Remake estadunidense é bonito por fora, mas tem o interior vazio.
Por Pedro Strazza.
Toda refilmagem passa inevitavelmente por um processo de reformulação de sentidos que ora ou outra irá desfazer o propósito do original para imbuir a trama de novos significados, independente do grau de fidelidade ao qual a produção busque com o antecessor. No caso de A Vigilante do Amanhã - Ghost in the Shell, é evidente do início qual é o tom de solenidade com o qual o longa se dirige à animação japonesa de 1995 em que se baseia, tendo o visual do filme de Mamoru Oshii (este por sua vez a adaptação do mangá de mesmo nome de Masamune Shirow) quase como um ponto de referência intocável, a ser atualizado somente pelos efeitos digitais de ponta.
Mas se na imagem o longa dirigido por Rupert Sanders está bastante decidido sobre o tipo de adaptação que quer ser, mostrando uma preocupação bastante evidente de se portar como uma reprodução fiel e não antiquada do original, no conteúdo a produção estadunidense se dissolve em um vazio de intenções tão efêmero quanto a metáfora do "fantasma na concha" que dá nome à obra em inglês. Isso porque Sanders parece querer evitar ao máximo o desafio de tradução ao qual sua obra passa na travessia de um imaginário oriental ao ocidental, preferindo englobar com exclusividade o clima soturno do sci-fi policial de Oshii que tentar abordar o caos temático de reflexões sobre a condição existencial em que esta narrativa se insere.
Isso começa a ficar mais claro quando o longa começa a criar maior distância da animação e efetivamente trilhar caminho próprio. Se o roteiro escrito por Jamie Moss e William Wheeler simplifica a jornada de Major (Scarlett Johansson) à procura de respostas ao estado de um sub-Robocop de tom comedido, é porque a produção em si não possui qualquer ambição com os temas da animação que seja maior que o básico e está atrás aqui somente do ideal visual concebido por esta. Não à toa, o filme segue a cartilha dos remakes hollywoodianos recentes de tratar situações marcantes do original (os dedos robóticos ramificados em mais dedos, a "fabricação" da Major, as lutas e o mergulho na água, o combate da protagonista com o robô aracnídeo no final) como reles paradas nostálgicas obrigatórias, não importando seu significado ou contribuição real à trama.

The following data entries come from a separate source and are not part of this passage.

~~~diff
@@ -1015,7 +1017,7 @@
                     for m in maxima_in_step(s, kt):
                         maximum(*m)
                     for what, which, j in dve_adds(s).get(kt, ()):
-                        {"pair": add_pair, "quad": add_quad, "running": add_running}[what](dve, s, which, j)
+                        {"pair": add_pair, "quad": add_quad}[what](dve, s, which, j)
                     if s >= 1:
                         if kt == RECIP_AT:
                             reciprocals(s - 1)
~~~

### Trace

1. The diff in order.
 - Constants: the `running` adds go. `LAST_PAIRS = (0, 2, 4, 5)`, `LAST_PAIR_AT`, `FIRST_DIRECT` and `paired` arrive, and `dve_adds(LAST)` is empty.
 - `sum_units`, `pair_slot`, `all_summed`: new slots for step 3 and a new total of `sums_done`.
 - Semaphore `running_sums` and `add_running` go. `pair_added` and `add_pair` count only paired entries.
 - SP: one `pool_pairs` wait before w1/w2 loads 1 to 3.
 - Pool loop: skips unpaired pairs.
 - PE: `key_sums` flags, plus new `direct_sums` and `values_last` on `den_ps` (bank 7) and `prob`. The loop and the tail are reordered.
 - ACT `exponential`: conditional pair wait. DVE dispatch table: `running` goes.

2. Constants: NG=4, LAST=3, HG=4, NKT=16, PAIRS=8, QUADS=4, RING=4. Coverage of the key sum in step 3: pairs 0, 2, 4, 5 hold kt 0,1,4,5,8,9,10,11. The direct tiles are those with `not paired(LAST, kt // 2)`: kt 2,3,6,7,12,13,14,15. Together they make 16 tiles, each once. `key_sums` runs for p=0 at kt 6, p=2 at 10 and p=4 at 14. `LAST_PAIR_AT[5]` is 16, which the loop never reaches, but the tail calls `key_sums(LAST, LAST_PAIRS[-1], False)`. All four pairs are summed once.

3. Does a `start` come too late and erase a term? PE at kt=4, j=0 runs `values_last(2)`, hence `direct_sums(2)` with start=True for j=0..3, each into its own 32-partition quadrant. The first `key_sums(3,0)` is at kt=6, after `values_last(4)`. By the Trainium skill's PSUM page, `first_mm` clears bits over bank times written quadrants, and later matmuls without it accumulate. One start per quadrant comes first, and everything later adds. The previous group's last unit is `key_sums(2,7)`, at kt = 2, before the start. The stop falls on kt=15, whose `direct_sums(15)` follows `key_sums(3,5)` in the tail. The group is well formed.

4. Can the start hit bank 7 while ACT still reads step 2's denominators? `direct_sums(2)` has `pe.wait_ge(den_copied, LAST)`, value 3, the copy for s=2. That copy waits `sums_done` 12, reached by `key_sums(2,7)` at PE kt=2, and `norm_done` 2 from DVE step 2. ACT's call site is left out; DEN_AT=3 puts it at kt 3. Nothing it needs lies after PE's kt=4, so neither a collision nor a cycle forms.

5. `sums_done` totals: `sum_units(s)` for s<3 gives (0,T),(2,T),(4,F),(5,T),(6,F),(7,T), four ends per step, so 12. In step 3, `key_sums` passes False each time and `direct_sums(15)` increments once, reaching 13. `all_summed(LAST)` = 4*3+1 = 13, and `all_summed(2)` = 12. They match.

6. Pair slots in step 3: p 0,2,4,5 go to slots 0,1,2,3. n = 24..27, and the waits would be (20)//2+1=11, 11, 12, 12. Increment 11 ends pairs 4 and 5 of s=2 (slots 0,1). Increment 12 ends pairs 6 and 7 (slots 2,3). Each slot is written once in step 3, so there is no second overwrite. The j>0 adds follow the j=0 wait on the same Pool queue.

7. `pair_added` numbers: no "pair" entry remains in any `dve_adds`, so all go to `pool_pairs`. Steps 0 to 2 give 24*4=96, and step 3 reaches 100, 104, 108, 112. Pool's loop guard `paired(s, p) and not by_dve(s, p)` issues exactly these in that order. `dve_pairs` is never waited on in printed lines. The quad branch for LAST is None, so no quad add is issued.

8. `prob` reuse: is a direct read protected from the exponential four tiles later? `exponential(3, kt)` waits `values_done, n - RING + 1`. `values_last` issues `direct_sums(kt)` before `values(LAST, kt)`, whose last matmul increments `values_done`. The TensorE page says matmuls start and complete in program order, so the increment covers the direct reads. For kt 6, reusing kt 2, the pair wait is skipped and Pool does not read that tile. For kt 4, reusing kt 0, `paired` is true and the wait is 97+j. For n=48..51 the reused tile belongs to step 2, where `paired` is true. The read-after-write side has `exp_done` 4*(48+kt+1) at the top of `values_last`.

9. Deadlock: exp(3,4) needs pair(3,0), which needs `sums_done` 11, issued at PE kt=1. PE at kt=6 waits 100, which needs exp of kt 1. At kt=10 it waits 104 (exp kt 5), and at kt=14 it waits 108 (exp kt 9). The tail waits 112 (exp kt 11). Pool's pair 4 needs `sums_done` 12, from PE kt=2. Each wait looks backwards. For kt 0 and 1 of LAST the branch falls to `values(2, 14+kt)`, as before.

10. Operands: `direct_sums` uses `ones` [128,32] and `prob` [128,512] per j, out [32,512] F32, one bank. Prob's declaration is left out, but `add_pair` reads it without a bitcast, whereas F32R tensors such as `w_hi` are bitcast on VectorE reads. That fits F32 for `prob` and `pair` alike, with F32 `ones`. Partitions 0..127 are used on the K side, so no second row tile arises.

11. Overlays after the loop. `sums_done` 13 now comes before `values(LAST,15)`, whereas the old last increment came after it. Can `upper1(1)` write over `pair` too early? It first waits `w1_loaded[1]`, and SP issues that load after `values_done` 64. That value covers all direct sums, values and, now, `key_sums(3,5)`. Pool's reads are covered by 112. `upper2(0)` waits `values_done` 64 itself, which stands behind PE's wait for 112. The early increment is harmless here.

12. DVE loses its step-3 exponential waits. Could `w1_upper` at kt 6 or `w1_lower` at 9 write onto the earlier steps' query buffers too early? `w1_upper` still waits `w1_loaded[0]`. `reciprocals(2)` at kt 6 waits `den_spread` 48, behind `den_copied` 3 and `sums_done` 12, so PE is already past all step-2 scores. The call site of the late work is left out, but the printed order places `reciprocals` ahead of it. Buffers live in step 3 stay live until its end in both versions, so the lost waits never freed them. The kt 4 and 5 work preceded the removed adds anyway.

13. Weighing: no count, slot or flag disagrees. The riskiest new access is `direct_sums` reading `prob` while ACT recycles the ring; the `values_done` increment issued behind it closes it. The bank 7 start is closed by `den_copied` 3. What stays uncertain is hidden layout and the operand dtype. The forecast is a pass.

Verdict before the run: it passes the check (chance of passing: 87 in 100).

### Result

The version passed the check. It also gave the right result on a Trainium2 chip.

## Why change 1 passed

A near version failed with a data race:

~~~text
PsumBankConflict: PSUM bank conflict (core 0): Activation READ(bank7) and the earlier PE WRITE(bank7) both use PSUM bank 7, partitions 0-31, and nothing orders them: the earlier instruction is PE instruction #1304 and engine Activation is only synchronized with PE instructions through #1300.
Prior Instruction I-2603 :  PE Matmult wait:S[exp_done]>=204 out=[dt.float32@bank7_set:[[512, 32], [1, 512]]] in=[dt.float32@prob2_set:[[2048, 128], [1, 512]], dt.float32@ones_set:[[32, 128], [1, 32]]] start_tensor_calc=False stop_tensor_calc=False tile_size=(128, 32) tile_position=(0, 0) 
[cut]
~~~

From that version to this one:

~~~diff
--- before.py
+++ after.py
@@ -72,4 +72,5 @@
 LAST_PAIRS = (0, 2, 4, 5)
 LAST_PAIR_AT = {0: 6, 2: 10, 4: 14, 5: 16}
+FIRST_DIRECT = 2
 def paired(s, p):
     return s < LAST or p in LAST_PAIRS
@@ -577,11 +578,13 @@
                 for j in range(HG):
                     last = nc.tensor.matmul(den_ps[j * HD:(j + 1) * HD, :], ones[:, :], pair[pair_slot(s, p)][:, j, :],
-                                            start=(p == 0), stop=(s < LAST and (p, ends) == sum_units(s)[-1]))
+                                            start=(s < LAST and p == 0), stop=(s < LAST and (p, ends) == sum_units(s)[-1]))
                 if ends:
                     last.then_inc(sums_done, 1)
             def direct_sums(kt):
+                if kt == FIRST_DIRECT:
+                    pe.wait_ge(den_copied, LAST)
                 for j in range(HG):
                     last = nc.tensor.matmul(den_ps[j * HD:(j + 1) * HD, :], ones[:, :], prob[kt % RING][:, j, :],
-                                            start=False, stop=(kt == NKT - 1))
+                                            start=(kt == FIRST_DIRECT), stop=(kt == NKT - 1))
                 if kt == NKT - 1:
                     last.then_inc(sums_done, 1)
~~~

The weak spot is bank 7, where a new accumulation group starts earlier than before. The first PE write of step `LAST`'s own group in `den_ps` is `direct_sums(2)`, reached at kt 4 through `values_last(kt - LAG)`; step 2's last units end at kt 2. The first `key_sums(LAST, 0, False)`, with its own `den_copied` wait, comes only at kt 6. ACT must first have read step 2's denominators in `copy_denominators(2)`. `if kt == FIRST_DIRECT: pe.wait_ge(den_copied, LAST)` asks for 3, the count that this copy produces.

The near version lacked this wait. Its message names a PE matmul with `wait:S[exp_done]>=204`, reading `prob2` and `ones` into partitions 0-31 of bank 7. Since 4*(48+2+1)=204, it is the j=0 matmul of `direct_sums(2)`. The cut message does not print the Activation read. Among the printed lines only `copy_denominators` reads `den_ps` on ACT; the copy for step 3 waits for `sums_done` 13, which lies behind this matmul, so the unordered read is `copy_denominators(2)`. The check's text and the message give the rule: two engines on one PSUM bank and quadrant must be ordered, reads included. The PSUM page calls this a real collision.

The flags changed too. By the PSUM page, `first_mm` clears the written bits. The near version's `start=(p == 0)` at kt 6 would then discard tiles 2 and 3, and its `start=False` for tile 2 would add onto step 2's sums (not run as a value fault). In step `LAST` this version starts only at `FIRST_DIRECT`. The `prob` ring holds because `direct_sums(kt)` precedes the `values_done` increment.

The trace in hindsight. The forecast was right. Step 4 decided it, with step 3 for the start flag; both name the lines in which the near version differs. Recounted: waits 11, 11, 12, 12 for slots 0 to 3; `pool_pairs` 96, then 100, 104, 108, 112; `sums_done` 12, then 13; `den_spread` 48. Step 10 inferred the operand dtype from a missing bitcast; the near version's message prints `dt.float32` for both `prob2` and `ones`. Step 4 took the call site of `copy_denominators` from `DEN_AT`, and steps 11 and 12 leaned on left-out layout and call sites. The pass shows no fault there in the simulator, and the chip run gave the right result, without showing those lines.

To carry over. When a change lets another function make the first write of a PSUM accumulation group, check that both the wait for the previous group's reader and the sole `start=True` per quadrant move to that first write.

Esta decisão de seguir um tom mas não um conteúdo logo transforma o filme em um pastiche de referências sem maior inspiração, que consegue até encontrar sobriedade(!) nos designs coloridos de néon do cenário futurístico. Nem mesmo a presença de Takeshi Kitano no elenco - um verdadeiro showman no Japão que como ator tende a proporcionar a caricatura e a postura mais séria em perfeita sincronia na atuação - consegue trazer um respiro a este novo Ghost in the Shell, que soa inerte nas suas tentativas de repetir os atrativos da animação sem de fato se arriscar a se enveredar por eles.
Este erro de concepção (e de falta de percepção) de certa forma aproxima A Vigilante do Amanhã da refilmagem de Robocop, outra produção que além de tratar do eterno enfrentamento entre homem e máquina sob limites mais tênues também se fazia como uma versão compacta e sem margem para riscos da original. A comparação, porém, não vem para bem, pois enquanto o longa de José Padilha tinha pelo menos na atualização da trama e no advento de dilemas contemporâneos um escape para suas inevitáveis limitações, o remake de Sanders soa como um produto deslocado, incapaz de tanto dar vazão às questões que tenta promover quanto de aproveitar o potencial de Johansson como atriz de ação, usando-a em cenas que ressaltam ainda mais o sentimento geral de repetição e aborrecimento proporcionados pelo filme.